The scope of watering hole attacks utilizing a previously unreported vulnerability in Internet Explorer has widened to as many as four new sites, all of them with politically charged leanings.
The attacks further demonstrate the effectiveness of watering hole attacks compared to phishing attacks for example, which require some advance legwork in order to target victims.
“The whole point of the waterhole tactic is that they believe such sites, although usually not with high numbers of users, will have interesting visitors,” said Jindrich Kubec, a researcher with Avast Software in the Czech Republic. “Maybe [the attackers] believe that this may be less guarded in an enterprise environment. This only needs passive visitors of the website.”
Kubec said two Chinese human rights sites, a Hong Kong newspaper site and a Russian science site are infected with the Flash exploit of IE8. Luxembourg-based researcher and Metasploit contributor Eric Romang identified one of the Chinese sites as the home of the dissident Uygur Haber Ajanski group. Romang said the site is still hosting the exploit and urges users to stay away.
Romang also said a Taiwanese travel agency Phil-Am Tour, was also hosting the same infected file, but has since been cleaned.
Initial reports of the attack came earlier this week when an attack against the influential Washington, D.C.-based Council on Foreign Relations website was discovered. A malicious Adobe Flash. swf file was discovered on the site and infecting visitors using Internet Explorer 8. IE 6 and 7 also contain the same use-after free memory corruption vulnerability, but the exploit targeted IE 8 users only.

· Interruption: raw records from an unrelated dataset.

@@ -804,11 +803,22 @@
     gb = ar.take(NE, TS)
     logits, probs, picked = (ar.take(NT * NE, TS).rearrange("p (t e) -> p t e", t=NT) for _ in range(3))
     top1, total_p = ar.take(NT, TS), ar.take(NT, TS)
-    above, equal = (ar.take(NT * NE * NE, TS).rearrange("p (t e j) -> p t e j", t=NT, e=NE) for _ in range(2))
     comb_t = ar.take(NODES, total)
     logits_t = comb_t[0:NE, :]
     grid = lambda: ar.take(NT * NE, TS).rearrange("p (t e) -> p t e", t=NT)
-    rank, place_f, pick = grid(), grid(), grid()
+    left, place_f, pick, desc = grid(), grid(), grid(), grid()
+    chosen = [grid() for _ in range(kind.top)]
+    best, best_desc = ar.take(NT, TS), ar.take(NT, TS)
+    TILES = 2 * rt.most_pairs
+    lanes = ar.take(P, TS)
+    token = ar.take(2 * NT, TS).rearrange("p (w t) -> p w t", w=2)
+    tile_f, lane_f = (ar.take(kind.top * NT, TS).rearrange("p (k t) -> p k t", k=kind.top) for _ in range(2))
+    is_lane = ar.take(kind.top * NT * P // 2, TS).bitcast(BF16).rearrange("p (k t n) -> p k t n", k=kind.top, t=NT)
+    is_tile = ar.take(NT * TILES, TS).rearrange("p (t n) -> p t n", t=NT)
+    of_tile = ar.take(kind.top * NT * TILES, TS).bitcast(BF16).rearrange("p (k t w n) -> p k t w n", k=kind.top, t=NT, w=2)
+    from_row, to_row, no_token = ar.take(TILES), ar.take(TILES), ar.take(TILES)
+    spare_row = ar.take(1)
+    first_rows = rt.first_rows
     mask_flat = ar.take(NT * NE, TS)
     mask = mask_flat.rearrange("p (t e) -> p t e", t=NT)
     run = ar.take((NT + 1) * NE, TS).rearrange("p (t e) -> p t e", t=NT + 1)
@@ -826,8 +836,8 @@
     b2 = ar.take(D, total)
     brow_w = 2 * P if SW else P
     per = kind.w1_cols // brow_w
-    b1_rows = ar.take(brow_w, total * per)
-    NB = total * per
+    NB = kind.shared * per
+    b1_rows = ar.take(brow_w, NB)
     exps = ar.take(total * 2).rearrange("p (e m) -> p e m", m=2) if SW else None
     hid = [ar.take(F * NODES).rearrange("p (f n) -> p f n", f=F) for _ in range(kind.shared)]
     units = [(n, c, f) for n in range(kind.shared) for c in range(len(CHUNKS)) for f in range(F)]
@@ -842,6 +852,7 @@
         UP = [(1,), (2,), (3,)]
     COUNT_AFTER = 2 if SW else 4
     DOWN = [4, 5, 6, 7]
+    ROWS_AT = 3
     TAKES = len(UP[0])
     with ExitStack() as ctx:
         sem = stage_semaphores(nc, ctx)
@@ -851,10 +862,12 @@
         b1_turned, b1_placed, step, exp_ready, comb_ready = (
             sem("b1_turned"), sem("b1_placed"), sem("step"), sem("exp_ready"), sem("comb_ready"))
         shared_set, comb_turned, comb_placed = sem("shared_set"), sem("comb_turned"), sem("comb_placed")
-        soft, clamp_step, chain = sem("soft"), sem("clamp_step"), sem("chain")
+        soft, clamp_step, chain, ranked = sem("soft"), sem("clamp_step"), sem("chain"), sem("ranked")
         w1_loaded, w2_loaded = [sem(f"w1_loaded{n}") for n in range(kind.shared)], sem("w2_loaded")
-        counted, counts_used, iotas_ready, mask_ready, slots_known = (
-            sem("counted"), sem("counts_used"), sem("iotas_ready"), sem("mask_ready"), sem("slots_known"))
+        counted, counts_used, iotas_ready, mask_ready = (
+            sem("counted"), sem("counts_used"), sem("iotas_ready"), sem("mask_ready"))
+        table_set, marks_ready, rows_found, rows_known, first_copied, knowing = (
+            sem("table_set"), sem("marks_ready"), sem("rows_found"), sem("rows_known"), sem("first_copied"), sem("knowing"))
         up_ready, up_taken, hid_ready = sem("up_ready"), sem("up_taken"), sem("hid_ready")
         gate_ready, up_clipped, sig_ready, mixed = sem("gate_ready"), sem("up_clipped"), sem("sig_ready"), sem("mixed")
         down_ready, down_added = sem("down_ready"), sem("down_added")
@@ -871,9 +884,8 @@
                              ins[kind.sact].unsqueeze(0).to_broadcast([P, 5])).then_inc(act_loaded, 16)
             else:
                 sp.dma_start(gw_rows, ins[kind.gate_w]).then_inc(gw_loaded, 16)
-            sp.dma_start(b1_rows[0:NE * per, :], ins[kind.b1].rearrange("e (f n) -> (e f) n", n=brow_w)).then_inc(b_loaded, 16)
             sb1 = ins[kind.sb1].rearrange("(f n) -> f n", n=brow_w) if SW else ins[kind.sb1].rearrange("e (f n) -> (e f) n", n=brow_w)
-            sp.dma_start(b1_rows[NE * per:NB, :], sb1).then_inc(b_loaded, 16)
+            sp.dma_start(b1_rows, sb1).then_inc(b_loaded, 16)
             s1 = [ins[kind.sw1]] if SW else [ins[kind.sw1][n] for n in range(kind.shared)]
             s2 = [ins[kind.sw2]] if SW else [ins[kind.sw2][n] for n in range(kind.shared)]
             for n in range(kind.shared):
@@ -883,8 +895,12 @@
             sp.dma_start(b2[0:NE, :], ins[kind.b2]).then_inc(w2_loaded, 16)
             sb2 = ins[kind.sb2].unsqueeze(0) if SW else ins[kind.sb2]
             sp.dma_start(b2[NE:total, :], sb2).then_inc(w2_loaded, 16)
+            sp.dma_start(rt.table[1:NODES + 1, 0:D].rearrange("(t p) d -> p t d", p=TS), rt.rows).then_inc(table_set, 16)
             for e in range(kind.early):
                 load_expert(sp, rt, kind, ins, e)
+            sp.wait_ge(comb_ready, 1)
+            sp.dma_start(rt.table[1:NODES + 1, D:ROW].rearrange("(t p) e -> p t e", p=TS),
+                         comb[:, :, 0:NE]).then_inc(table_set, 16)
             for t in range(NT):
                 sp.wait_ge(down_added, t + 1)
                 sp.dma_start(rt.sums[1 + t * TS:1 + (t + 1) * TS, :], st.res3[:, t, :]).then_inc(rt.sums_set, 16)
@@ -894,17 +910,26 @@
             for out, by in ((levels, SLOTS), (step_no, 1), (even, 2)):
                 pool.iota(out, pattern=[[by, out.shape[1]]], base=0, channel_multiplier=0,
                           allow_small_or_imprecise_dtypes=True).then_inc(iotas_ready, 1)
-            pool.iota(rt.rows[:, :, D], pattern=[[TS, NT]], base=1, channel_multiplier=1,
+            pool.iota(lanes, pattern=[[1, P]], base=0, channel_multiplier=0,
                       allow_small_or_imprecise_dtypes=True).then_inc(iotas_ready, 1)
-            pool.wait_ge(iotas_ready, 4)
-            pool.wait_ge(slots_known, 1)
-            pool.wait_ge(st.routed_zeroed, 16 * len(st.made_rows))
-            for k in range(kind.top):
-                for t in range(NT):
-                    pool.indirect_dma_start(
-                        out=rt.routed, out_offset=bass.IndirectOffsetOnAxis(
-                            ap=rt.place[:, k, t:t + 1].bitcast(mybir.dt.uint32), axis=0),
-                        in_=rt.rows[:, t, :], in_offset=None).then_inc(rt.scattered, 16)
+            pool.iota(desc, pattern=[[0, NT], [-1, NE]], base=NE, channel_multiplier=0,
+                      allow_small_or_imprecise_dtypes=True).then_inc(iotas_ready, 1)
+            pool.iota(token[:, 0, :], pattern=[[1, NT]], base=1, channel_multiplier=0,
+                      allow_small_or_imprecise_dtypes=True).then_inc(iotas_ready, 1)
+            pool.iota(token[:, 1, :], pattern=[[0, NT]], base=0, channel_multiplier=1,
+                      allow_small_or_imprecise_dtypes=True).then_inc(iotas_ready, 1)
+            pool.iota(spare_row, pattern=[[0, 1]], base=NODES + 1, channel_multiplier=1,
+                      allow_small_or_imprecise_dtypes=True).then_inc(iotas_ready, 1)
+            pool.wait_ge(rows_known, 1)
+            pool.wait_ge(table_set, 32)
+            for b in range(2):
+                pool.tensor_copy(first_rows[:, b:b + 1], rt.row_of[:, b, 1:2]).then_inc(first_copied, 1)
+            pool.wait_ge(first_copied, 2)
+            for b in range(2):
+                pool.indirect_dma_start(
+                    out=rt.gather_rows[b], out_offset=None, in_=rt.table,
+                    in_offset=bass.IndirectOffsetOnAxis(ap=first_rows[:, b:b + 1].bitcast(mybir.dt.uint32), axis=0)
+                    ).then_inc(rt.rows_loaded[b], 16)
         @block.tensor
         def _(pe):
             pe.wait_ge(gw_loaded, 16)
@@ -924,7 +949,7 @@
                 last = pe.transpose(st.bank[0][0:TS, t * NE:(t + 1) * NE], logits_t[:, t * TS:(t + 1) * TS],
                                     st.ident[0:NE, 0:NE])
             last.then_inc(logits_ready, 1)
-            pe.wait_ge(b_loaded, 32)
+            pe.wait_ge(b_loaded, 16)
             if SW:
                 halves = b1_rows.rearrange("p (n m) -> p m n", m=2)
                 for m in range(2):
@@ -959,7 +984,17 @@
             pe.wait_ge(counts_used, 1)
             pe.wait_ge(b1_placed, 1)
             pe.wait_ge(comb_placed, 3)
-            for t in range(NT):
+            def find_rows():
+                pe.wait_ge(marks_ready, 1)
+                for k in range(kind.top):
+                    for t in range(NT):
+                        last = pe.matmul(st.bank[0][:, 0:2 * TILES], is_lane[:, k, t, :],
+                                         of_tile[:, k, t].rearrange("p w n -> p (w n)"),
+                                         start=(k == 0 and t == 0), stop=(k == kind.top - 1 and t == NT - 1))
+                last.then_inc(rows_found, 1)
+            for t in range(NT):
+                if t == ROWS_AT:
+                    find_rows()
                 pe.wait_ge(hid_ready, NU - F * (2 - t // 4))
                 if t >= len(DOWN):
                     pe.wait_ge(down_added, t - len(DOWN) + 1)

The CFR is a foreign-policy resource and numerous public, political figures are listed among its members and directors. Yesterday, Romang also identified Capstone Turbine Corp., an energy microturbine manufacturer as also hosting the exploit on its website. Capstone’s equipment is present in many prominent en energy utilities.
Avast, meanwhile, said two of the infected sites are hosting the same binary with the same configuration, which also matches an attack reported in September against a separate IE zero-day that was attributed to the Nitro gang in China. Those attacks were serving the PlugX and Poison Ivy remote access Trojans. Kubec said Avast’s CommunityIQ threat service reported detections on Dec. 9 on the new sites.
“At least two of the sites use the same spyware binary with exactly same configuration,” Kubec told Threatpost. “The rest look a bit different, but we haven’t investigated it thoroughly yet.”
Microsoft, meanwhile, insists the scope of the attacks are limited because most of its users are on IE9 and IE10 and have moved off the older versions of the browser; Microsoft said it will not have an IE update ready for Tuesday’s upcoming Patch Tuesday security updates. A Fix It was released Monday as a temporary mitigation. Kubec said that 33 percent of Avast’s CommunityIQ users are on Internet Explorer, and 50 percent of them are on IE8 or older.
“One of the reasons for high IE8 numbers may be Microsoft’s decision not to put IE9 to [Windows] XP,” Kubec said.
The CFR compromise brought these attacks to light. Attackers used a malicious Adobe Flash file called today.swf to launch a heap spray attack against IE, overrunning memory and enabling an attacker to remotely execute code on an infected computer. The Javascript hosting the exploit checks first to see if the Windows language is set to either English, Chinese, Japanese, Korean or Russian before executing. It also uses cookies to ensure the attack is delivered only once.
The vulnerability, Microsoft said, occurs in the way IE access an object in memory that has been deleted or not properly allocated. Memory may be corrupted and allow an attacker to execute code with the user’s privileges.